Sula Bermúdez-Silverman
Biography
Sula Bermúdez-Silverman’s work interrogates the systems that shape social life, engaging with economic, racial, religious, and gendered structures of power. Her recent sculptures address the origins of global trade, early forms of commodification, and the hierarchies embedded within these exchanges, using materials that reference various forms of transaction—from the spread of disease to the circulation of folktales that have shaped regional identities. Working primarily in sculpture, Bermúdez-Silverman employs diverse media including sugar, salt, glass, resin, found objects, and human hair, occasionally extending her practice into video.
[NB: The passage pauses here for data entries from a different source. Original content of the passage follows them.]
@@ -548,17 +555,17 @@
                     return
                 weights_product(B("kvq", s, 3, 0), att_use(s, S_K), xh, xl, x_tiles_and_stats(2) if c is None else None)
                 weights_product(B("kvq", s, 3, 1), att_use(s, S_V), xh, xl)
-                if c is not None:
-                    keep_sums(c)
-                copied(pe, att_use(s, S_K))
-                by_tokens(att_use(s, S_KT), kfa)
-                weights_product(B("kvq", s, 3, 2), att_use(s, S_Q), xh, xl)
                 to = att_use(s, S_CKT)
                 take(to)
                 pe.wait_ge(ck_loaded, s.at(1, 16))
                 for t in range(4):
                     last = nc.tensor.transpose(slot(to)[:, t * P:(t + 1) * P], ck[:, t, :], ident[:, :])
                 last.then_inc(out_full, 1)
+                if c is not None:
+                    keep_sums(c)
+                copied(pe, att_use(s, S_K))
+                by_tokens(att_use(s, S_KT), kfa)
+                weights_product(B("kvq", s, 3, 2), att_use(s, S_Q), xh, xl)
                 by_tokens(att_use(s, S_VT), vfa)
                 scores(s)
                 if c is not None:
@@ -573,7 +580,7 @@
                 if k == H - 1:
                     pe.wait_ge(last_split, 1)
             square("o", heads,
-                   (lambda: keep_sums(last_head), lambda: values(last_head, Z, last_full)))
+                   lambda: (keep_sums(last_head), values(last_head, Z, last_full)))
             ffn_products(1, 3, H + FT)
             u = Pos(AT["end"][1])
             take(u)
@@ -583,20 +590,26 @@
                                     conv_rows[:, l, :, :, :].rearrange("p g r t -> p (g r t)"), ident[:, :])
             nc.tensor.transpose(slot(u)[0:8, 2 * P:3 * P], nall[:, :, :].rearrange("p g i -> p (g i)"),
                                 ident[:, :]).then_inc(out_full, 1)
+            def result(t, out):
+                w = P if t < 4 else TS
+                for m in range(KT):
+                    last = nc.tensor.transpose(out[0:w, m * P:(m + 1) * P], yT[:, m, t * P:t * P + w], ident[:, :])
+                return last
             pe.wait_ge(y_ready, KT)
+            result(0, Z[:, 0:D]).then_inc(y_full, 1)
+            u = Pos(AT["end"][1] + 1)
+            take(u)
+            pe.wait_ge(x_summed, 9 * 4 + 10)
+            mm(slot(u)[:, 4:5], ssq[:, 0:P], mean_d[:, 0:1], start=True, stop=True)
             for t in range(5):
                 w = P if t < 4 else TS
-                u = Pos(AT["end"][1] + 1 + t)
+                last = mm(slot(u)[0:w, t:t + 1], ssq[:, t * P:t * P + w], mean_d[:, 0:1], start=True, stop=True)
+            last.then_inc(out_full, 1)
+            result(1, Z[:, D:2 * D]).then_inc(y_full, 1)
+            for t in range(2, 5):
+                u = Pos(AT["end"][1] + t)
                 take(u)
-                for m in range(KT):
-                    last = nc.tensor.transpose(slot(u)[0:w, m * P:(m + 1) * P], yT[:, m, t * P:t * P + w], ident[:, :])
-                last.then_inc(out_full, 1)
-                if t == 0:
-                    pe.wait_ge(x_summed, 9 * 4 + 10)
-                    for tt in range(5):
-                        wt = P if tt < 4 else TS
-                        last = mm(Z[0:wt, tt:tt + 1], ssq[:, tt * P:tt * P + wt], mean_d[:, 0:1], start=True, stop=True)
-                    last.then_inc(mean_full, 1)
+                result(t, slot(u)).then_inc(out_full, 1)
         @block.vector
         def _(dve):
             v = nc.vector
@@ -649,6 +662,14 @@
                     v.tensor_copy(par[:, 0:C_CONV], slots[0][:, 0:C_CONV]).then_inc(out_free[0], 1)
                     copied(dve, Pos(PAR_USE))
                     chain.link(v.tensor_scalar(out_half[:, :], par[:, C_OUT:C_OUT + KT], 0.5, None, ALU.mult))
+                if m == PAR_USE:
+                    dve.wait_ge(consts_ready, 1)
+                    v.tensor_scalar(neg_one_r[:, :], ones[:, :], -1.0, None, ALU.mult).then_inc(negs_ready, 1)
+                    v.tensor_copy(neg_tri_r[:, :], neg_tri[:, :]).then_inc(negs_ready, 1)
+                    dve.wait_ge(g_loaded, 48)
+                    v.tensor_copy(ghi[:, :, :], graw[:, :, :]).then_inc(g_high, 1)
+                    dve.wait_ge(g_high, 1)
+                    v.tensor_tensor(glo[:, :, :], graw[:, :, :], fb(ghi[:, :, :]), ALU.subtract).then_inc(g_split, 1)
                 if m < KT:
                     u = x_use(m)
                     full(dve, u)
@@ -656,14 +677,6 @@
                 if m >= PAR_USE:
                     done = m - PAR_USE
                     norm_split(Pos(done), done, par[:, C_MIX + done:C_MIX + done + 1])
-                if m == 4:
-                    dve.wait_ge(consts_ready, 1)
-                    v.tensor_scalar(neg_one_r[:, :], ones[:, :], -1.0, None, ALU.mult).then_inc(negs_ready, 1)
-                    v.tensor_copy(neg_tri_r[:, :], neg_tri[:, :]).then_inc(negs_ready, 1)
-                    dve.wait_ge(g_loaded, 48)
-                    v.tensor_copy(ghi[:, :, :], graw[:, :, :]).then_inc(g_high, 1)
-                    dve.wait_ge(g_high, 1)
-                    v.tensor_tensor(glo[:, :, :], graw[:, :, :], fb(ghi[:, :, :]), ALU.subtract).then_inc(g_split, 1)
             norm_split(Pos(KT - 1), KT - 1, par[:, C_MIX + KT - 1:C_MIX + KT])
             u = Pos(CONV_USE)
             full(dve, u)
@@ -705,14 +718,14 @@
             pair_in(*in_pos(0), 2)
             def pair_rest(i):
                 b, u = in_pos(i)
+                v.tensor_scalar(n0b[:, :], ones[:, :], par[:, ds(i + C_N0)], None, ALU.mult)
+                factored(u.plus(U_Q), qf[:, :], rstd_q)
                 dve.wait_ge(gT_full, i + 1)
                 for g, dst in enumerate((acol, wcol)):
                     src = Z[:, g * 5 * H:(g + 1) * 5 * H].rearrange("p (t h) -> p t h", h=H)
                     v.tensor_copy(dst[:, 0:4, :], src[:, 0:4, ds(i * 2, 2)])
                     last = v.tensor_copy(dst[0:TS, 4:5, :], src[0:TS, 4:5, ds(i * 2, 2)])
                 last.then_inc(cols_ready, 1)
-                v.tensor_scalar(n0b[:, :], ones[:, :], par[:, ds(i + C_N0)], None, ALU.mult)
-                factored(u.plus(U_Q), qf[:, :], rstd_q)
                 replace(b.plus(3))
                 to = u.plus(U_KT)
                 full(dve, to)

Her works often remain intentionally open-ended, allowing viewers to determine what aspects resonate with their own experiences. This openness is coupled with rigorous research into mythological and historical narratives, which she translates into material form. Motifs such as the “ball and claw” are transformed through shifts in scale, color, and translucency, while objects like peepholes—cast in uranium or tinted glass—serve as contained spaces for cultural lore tied to viruses, symbolic animals, or trade routes. The responsive qualities of these materials, such as glass that changes color under different lighting, acknowledge both the histories of resource extraction and the desirability of rare elements. Across her practice, thresholds—windows, staircases, saddles—function as connectors between disparate systems of knowledge, revealing how history embeds itself into the subconscious. ...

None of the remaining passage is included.